◆ AIM OF THE TASK:
Keep every line in which "small" occurs and drop the rest of the data.

** SUPPLIED RECORDS follows **

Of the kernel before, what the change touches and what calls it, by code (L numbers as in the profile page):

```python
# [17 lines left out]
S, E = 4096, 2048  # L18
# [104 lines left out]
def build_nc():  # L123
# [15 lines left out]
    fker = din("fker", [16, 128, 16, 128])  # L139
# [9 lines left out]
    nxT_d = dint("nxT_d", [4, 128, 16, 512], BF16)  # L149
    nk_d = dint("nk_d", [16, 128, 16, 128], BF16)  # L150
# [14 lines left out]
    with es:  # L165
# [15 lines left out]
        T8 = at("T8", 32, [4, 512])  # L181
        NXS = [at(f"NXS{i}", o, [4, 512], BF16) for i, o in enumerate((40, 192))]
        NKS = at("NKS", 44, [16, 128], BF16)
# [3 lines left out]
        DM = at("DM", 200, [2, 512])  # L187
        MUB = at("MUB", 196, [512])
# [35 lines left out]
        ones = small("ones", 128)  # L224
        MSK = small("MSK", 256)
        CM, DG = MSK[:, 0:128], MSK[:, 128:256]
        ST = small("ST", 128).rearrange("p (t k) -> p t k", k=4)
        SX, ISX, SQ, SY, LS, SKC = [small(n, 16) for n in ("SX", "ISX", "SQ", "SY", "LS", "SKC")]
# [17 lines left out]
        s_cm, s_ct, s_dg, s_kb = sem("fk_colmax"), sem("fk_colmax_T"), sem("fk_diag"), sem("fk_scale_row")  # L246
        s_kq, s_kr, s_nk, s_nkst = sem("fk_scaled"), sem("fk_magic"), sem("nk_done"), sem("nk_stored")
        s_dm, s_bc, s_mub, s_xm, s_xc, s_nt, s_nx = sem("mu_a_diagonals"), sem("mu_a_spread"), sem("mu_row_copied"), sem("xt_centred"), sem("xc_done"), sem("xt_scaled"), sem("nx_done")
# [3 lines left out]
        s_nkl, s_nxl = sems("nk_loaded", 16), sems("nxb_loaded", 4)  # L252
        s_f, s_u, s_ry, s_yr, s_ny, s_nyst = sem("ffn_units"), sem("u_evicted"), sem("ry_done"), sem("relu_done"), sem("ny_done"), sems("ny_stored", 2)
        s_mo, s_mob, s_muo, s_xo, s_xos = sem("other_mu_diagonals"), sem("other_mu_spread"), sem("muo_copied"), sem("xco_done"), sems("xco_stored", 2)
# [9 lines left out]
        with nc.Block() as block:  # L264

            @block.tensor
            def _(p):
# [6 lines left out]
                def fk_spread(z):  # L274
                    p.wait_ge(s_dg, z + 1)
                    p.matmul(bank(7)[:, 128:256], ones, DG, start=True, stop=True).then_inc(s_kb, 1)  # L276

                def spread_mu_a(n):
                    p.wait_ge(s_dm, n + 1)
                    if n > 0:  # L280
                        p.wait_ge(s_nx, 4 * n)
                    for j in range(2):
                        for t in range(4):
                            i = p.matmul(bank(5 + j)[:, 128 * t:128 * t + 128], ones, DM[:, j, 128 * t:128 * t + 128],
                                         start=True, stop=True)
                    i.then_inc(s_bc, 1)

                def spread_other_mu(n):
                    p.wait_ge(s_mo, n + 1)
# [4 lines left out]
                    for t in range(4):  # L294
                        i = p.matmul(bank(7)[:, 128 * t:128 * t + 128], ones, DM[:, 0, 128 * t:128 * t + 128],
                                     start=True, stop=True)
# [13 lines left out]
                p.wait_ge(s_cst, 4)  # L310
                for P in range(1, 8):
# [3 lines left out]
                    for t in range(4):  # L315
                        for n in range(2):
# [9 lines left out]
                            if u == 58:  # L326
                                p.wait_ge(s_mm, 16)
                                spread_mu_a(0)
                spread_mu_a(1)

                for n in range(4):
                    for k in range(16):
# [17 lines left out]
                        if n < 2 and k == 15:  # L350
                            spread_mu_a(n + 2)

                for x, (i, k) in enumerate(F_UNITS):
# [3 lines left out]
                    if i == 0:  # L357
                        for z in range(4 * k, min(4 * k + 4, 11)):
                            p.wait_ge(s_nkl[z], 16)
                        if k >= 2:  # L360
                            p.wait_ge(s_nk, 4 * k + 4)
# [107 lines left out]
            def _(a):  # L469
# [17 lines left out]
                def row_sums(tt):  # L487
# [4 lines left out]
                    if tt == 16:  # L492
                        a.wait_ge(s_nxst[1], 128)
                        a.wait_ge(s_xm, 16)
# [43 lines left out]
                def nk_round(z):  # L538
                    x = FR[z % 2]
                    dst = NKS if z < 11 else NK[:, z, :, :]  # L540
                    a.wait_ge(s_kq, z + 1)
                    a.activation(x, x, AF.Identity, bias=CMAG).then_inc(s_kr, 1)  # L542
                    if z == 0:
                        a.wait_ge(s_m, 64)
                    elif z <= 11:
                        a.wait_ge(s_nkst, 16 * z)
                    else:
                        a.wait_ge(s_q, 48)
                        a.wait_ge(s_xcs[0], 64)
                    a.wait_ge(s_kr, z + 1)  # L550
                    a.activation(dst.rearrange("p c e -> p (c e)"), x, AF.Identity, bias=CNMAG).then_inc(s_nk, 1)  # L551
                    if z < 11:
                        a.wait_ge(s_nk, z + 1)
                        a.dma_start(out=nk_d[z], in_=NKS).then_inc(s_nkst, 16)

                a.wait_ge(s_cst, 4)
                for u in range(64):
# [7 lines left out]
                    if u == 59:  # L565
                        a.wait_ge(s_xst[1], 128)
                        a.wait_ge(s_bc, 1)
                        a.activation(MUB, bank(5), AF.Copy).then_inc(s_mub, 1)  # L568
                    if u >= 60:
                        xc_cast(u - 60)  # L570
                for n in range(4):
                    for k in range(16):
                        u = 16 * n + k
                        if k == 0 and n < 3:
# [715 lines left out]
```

** End of SUPPLIED RECORDS **

◆ RESPONSE:
        ones = small("ones", 128)  # L224
        MSK = small("MSK", 256)
        ST = small("ST", 128).rearrange("p (t k) -> p t k", k=4)
        SX, ISX, SQ, SY, LS, SKC = [small(n, 16) for n in ("SX", "ISX", "SQ", "SY", "LS", "SKC")]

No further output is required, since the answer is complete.